Closed gangweiX closed 2 years ago

gangweiX commented 2 years ago

for cfnet.py, First error: def generate_search_range(self, sample_count, input_min_disparity, input_max_disparity): """ Description: Generates the disparity search range. Returns: :min_disparity: Lower bound of disparity search range :max_disparity: Upper bound of disaprity search range. """

    min_disparity = torch.clamp(input_min_disparity - torch.clamp((
            sample_count - input_max_disparity + input_min_disparity), min=0) / 2.0, min=0, max=self.maxdisp)
    max_disparity = torch.clamp(input_max_disparity + torch.clamp(
            sample_count - input_max_disparity + input_min_disparity, min=0) / 2.0, min=0, max=self.maxdisp)

    return min_disparity, max_disparity

it should be "min_disparity = torch.clamp(input_min_disparity - torch.clamp(( sample_count - input_max_disparity + input_min_disparity), min=0) / 2.0, min=0, max=self.maxdisp//4-1) max_disparity = torch.clamp(input_max_disparity + torch.clamp( sample_count - input_max_disparity + input_min_disparity, min=0) / 2.0, min=0, max=self.maxdisp//4-1)" or "min_disparity = torch.clamp(input_min_disparity - torch.clamp(( sample_count - input_max_disparity + input_min_disparity), min=0) / 2.0, min=0, max=self.maxdisp//2-1) max_disparity = torch.clamp(input_max_disparity + torch.clamp( sample_count - input_max_disparity + input_min_disparity, min=0) / 2.0, min=0, max=self.maxdisp//2-1)"

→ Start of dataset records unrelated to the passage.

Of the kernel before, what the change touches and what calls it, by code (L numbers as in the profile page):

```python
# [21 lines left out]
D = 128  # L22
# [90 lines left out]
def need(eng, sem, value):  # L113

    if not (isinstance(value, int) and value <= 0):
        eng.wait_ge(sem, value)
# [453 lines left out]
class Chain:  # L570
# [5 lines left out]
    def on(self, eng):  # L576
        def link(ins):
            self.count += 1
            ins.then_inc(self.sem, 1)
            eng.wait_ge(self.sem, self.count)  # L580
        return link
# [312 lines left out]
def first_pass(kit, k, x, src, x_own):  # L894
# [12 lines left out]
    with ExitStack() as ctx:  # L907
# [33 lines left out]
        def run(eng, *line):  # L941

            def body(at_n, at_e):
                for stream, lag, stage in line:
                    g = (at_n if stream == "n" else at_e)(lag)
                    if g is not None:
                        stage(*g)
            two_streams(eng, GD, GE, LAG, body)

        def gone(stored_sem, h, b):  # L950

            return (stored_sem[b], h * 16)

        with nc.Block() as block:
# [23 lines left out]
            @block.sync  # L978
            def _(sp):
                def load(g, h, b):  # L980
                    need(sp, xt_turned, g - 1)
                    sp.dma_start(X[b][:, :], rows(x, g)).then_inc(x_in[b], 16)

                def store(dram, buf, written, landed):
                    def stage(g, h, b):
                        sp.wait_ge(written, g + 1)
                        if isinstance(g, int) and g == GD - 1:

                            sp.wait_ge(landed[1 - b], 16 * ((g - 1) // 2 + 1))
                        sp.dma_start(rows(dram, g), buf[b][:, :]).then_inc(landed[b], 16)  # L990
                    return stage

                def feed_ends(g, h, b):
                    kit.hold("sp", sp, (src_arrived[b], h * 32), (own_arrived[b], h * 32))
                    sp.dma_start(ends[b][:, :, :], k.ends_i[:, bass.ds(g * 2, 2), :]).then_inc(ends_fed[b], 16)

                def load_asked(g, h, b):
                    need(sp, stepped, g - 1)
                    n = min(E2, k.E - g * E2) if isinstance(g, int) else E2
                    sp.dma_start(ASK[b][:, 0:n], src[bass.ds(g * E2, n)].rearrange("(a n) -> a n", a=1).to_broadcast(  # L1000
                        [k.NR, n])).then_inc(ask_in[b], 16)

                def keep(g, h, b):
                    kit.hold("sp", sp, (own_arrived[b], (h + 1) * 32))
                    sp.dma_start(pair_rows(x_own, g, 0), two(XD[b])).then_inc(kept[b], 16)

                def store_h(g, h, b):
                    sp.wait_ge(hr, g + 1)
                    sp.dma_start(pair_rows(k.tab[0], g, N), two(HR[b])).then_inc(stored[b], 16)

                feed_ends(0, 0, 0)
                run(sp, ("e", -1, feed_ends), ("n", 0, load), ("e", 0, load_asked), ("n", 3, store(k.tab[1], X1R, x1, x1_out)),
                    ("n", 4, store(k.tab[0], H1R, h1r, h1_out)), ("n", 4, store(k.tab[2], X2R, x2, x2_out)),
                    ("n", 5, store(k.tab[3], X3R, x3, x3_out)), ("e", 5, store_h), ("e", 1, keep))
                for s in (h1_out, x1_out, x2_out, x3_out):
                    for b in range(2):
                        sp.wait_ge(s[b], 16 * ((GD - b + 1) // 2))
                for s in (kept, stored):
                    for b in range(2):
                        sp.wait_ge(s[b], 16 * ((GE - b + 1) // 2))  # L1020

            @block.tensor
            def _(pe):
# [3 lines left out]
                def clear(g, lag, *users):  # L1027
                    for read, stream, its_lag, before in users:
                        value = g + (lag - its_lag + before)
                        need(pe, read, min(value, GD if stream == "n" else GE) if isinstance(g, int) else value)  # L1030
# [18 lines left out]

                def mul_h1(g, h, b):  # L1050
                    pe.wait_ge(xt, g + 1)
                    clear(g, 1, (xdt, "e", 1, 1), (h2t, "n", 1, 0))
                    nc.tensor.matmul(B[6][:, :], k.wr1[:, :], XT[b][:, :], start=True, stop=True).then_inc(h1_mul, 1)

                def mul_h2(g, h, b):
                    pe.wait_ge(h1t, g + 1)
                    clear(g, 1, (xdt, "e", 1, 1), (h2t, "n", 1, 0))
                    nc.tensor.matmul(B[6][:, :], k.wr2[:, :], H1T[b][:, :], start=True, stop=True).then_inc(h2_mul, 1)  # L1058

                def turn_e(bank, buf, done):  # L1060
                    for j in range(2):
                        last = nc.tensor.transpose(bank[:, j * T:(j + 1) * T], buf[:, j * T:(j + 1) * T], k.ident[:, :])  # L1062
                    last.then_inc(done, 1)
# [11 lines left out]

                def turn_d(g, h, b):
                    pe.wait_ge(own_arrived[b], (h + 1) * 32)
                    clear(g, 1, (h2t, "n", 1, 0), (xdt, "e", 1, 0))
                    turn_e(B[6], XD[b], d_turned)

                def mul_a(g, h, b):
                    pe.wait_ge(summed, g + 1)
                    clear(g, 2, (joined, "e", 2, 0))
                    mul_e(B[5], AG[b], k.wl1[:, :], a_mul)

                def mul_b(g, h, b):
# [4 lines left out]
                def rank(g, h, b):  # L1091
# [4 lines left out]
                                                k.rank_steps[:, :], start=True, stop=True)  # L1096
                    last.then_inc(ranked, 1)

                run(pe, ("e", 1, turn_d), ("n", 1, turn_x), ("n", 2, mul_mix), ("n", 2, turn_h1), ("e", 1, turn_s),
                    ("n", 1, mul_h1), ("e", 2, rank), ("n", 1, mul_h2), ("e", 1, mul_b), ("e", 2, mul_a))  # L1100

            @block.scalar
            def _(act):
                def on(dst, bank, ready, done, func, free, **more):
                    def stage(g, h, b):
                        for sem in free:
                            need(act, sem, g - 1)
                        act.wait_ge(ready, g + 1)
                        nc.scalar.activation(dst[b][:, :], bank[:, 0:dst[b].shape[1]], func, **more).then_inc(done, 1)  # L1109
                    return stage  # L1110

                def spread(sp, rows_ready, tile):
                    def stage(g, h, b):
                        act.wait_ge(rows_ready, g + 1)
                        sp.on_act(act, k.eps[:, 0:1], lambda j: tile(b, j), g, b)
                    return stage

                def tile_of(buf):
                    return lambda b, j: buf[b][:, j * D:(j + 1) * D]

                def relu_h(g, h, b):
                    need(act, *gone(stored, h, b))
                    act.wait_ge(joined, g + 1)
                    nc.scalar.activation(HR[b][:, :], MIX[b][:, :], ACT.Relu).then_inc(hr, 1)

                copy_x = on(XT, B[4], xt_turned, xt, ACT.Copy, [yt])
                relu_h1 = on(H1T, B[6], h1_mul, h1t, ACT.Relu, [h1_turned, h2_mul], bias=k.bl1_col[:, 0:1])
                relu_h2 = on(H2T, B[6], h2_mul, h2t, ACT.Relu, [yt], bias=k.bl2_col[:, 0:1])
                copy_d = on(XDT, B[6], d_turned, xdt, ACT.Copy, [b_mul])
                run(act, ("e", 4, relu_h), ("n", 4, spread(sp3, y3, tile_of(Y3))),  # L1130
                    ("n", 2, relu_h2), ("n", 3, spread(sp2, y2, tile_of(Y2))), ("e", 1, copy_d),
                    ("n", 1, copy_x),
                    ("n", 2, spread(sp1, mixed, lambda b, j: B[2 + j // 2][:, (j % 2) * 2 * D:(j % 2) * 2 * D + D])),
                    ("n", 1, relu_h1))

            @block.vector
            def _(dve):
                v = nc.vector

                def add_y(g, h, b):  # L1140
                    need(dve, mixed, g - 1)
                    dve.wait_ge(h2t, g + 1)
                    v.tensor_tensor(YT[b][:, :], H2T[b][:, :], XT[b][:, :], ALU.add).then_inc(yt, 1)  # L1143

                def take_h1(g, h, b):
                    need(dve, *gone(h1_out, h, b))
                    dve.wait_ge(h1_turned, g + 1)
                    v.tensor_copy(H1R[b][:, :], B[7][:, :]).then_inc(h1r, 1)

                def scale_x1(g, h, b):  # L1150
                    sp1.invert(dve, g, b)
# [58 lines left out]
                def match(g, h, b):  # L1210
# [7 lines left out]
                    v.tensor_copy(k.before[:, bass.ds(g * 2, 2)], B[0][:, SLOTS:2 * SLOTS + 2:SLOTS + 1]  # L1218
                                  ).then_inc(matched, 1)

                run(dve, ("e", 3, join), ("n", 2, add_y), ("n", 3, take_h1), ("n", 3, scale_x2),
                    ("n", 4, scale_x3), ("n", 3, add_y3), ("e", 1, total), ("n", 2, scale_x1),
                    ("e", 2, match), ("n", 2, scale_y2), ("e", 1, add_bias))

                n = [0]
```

Second error: in line 643 of cfnet.py, it should be "predmid_s2 = F.upsample(predmid_s2 2, [left.size()[2], left.size()[3]], mode='bilinear', align_corners=True)", not "predmid_s2 = F.upsample(predmid_s2 4, [left.size()[2], left.size()[3]], mode='bilinear', align_corners=True)"

gallenszl commented 2 years ago

Thank you very much! I have fixed the two bugs in the cfnet.py file.